3. An optimal entry-exit decision

If $r\leq \mu$ , some straight calculations show us that

$\mathbb{E}^p\left[\int_{0}^{+\infty}\exp(-r t)(P(t)-C)\mathrm{d}t\right] = +\infty.$

Thus, we obtain the following result.

Theorem 3.1. Assume that $r\leq \mu$ , then $\tau_I^*$ : $= 0$ is an optimal activating time and $\tau_O^*$ : $= +\infty$ is an optimal start time of the exit, i.e., the firm should never exit the project.
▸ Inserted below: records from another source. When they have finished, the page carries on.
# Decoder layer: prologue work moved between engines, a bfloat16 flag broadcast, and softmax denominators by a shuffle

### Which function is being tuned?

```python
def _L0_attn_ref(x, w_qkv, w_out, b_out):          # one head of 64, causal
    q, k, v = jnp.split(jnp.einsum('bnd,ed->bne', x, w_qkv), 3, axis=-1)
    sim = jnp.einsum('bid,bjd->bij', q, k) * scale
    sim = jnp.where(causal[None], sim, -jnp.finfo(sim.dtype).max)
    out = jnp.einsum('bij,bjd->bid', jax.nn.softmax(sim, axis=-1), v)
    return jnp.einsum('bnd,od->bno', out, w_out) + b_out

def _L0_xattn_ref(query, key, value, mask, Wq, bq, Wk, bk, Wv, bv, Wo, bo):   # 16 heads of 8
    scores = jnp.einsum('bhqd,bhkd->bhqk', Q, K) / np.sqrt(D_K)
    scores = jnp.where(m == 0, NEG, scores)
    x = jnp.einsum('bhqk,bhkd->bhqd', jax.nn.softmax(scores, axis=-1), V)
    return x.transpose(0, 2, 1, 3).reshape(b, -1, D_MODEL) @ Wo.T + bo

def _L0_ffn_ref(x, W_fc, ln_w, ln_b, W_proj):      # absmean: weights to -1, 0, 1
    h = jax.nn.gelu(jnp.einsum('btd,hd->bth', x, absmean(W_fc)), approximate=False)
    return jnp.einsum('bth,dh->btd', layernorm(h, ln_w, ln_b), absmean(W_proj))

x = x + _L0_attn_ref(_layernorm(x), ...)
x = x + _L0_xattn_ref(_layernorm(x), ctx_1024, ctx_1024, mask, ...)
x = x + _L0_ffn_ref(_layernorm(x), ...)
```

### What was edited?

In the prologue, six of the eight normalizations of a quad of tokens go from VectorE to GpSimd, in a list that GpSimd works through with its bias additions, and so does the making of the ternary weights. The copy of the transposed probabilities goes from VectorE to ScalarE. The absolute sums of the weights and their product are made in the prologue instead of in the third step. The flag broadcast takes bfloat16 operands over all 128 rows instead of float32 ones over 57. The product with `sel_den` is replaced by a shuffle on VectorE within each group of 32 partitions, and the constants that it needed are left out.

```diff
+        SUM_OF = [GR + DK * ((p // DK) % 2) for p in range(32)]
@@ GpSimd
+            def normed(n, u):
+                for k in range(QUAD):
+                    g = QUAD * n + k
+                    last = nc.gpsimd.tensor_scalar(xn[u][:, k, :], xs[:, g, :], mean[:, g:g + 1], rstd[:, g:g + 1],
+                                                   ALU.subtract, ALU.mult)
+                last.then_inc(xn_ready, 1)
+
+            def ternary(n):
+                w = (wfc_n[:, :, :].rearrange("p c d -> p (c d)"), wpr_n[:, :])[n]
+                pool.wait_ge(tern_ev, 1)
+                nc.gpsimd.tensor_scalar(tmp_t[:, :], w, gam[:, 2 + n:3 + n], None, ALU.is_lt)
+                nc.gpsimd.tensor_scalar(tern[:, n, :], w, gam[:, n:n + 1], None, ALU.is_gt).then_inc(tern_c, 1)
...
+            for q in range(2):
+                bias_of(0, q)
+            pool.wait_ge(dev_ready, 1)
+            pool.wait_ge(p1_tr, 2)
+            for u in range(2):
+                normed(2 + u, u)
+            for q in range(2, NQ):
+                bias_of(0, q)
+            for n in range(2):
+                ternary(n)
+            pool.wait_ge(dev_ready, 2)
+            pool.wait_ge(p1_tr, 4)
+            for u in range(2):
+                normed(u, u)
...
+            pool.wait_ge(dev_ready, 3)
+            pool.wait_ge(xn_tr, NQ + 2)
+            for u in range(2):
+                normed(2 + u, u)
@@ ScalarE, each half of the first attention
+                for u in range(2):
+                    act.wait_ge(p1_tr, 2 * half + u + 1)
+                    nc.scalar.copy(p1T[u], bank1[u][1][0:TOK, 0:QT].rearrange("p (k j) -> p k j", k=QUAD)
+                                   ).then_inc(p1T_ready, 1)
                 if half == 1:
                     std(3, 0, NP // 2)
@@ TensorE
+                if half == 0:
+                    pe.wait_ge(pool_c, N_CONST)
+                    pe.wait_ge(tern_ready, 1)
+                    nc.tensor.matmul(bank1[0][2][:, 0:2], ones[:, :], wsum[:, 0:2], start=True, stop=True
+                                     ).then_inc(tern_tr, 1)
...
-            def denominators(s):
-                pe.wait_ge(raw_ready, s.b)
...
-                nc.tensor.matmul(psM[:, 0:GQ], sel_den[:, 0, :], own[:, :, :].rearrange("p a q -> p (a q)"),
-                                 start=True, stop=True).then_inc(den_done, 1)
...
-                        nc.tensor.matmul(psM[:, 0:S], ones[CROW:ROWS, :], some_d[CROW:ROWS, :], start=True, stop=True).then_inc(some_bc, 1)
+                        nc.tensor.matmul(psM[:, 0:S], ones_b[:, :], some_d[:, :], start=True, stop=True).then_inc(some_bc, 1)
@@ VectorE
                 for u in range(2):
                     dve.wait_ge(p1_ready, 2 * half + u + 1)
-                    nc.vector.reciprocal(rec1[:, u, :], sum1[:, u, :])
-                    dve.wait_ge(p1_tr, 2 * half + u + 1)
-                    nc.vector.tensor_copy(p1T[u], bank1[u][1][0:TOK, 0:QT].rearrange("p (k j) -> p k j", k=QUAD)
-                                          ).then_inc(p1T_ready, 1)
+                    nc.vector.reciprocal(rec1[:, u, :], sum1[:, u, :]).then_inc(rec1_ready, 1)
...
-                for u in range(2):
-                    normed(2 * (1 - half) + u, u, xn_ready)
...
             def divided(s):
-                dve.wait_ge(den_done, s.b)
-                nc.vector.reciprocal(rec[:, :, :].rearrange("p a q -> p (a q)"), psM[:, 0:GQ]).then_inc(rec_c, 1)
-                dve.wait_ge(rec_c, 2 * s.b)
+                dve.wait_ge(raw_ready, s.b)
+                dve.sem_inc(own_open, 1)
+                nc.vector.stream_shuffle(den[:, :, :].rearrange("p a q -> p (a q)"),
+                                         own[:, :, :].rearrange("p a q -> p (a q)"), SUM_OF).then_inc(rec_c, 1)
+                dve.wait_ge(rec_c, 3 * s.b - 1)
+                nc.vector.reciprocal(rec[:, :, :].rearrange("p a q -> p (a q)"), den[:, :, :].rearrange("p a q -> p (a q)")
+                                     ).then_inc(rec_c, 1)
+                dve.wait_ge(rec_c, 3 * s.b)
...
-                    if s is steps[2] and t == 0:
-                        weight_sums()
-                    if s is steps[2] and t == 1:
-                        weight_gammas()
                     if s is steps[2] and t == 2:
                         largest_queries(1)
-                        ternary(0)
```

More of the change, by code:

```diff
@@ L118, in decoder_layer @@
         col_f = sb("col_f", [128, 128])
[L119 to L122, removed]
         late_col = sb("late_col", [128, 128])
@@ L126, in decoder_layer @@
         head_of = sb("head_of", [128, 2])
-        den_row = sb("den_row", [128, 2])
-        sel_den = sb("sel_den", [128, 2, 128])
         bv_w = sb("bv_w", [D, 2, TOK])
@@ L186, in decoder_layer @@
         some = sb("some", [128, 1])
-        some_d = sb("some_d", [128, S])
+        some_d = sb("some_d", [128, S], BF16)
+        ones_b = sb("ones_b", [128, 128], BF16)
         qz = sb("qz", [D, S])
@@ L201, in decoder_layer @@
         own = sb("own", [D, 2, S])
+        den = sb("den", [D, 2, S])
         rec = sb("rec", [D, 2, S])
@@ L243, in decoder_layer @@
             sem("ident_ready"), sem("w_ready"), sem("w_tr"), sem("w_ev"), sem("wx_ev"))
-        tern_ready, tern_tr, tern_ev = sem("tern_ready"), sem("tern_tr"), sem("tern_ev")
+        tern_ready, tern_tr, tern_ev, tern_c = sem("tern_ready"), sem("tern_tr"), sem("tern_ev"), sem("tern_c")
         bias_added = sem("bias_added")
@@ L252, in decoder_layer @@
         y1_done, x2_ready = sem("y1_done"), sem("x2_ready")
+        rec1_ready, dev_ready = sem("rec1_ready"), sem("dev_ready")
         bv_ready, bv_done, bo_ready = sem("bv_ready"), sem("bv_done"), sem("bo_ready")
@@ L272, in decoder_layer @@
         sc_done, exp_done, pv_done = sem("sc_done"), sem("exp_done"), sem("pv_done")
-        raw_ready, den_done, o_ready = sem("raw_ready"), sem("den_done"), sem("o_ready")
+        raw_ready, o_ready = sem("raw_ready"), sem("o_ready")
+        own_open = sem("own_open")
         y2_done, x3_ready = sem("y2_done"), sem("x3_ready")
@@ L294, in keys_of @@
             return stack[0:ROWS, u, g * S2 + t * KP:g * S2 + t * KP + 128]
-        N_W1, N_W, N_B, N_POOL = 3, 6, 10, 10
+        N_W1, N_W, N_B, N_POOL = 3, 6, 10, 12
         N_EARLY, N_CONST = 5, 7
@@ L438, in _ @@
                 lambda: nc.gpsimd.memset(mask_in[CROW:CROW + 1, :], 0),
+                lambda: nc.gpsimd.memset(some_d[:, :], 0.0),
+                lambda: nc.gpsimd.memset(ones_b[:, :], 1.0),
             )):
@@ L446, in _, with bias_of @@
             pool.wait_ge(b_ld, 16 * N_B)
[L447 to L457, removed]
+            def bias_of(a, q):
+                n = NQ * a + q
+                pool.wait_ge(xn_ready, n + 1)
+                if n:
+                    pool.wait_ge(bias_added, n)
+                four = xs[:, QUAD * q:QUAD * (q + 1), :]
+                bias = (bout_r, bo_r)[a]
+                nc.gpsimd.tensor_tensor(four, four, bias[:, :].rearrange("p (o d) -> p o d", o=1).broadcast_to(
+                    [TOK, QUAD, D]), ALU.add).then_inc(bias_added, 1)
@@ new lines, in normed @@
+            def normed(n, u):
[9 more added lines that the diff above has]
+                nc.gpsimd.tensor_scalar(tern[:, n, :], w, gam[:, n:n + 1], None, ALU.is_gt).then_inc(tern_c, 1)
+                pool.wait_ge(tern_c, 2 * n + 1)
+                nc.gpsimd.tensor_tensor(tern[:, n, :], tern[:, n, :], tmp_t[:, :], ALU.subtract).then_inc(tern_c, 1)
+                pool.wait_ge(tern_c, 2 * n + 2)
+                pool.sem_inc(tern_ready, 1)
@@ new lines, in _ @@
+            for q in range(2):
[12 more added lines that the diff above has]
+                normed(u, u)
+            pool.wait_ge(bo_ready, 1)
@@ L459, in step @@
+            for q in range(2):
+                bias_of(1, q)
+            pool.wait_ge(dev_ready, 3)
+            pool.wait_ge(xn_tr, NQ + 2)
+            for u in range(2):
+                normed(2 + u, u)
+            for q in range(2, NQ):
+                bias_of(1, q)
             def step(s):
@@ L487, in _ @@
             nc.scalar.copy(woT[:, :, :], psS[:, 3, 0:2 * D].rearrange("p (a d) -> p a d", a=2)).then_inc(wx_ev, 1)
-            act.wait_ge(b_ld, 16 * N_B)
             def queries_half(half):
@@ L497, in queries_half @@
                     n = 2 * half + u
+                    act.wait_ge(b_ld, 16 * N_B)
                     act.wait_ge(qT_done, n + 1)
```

In addition, the function $J$ in (2.2) is given by $J\equiv+\infty$ .

In the rest of this section, we assume $r > \mu$ .

Taking $\tau_I = \tau_O$ : $= 0$ in (2.2), we have

$J(p)\geq -K_I+\frac{\alpha(1-\exp((\mu-r)\delta))}{r-\mu}p-\exp(-r\delta)K_O-\alpha\frac{C}{r}(1-\exp(-r\delta)),$

thus, in the remains of this section, we always assume that

$rK_I+\exp(-r\delta)rK_O+\alpha(1-\exp(-r\delta))C\geq0$

to avoid arbitrage opportunities.

Let $\lambda_1$ and $\lambda_2$ be the solutions to the equation

$r-\mu\lambda-\frac{1}{2}\sigma^2\lambda(\lambda-1) = 0$

with $\lambda_1 < \lambda_2$ , then we have $\lambda_1 < 0$ and $\lambda_2 > 1$ .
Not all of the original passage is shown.